Assistant Attorney General Paul Koehler summed up my feelings on the subject rather nicely.


"Of course it's a harsh rule. It's intended to be a harsh rule to make sure people take adult responsibility for their actions," he said.

It's a good law and I'm glad she's in jail. The events she set in motion ended when Officer VanderJagt was dead, leaving behind a wife and child. If she had not set those events in motion--if she had never recruited others to help her burgle a home--the deaths would not have occurred.

Read the story.
Read TalkLeft's post on the same subject for a differing point of view.
And for a point of view much closer to my own, read this from the Colorado Conservative.

Posted by zombyboy at January 15, 2004 06:05 PM | TrackBack
Comments

I'm not sure, but I believe under laws like that in other states if not Colorado, she could have been charged with murder even if the police officer had killed the driver and the driver had killed no one. (Assuming it was a righteous shooting and not murder by the policeman.)

Yeah, it's harsh all right, but rightly so. You take part in what turns out to be a violent crime, you gotta pay the price.

Posted by: McGehee at January 16, 2004 04:24 AM

I disagree with your take on it, and I don't believe that Lisl provided the gun.

My position is not that Lisl Auman was a true innocent, but with the danger posed by the legal arguments used to convict her. I wrote about this some time ago: http://home.earthlink.net/~swheeler843/OlderArticles/FelonyMurder.html.

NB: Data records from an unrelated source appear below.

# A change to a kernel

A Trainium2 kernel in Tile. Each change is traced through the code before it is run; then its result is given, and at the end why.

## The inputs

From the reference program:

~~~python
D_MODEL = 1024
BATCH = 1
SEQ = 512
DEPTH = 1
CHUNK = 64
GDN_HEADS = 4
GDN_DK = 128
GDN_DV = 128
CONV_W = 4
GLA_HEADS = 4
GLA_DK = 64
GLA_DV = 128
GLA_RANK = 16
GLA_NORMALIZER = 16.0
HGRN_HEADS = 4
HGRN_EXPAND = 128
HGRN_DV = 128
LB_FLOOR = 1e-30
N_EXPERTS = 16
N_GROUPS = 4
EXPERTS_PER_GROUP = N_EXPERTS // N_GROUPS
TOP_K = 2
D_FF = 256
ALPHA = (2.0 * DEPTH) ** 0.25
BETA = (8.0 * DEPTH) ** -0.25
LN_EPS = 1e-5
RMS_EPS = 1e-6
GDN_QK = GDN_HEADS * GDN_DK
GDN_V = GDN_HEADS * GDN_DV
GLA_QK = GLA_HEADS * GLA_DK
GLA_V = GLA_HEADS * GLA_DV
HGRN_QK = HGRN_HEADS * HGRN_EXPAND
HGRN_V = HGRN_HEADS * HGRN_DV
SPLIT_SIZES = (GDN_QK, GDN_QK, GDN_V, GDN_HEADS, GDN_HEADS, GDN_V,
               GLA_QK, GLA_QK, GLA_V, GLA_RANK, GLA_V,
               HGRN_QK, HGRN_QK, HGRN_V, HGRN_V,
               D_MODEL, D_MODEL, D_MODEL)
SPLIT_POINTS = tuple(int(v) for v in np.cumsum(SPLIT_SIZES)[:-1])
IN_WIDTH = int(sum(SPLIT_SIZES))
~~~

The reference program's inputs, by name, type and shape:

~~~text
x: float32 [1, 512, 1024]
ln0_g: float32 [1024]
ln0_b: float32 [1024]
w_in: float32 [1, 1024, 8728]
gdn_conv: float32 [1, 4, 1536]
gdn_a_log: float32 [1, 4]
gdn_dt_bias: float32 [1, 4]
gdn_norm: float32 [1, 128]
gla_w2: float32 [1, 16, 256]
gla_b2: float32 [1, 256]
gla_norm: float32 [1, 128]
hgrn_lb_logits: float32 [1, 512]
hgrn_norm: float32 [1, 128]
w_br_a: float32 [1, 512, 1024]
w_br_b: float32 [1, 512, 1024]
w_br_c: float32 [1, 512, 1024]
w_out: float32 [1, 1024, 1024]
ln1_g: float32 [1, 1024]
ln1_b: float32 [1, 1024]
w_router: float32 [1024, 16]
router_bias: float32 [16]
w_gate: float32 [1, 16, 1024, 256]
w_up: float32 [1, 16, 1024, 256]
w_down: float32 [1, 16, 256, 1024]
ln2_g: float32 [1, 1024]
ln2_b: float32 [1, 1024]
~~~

Posted by: wheels at January 16, 2004 07:36 PM

WHAT???? Judges are suppossed to have a firm grasp on logical reasoning. Let's say I start an armed security guard company. One day, one of my guards goes insane and starts shooting people with the gun I issued him. Does that make me responsible for the deaths he caused? Of course not! The only difference is that I hired these guards legally for a legal job, whereas the woman in Colorado hired her goons illegally for an illegal operation. The person firing the gun should hold sole responsibiliy: This man would've shot a cop in a similar situation on any of his illegal jobs regardless of who hired him. The woman who hired him would've never instructed him to shoot anybody, nor would she herself shoot anybody, and she probably had no idea he was carrying a gun in the first place. Setting an example of what? How conservative judges have no concept of right and wrong? This incident makes me want to shoot some judges.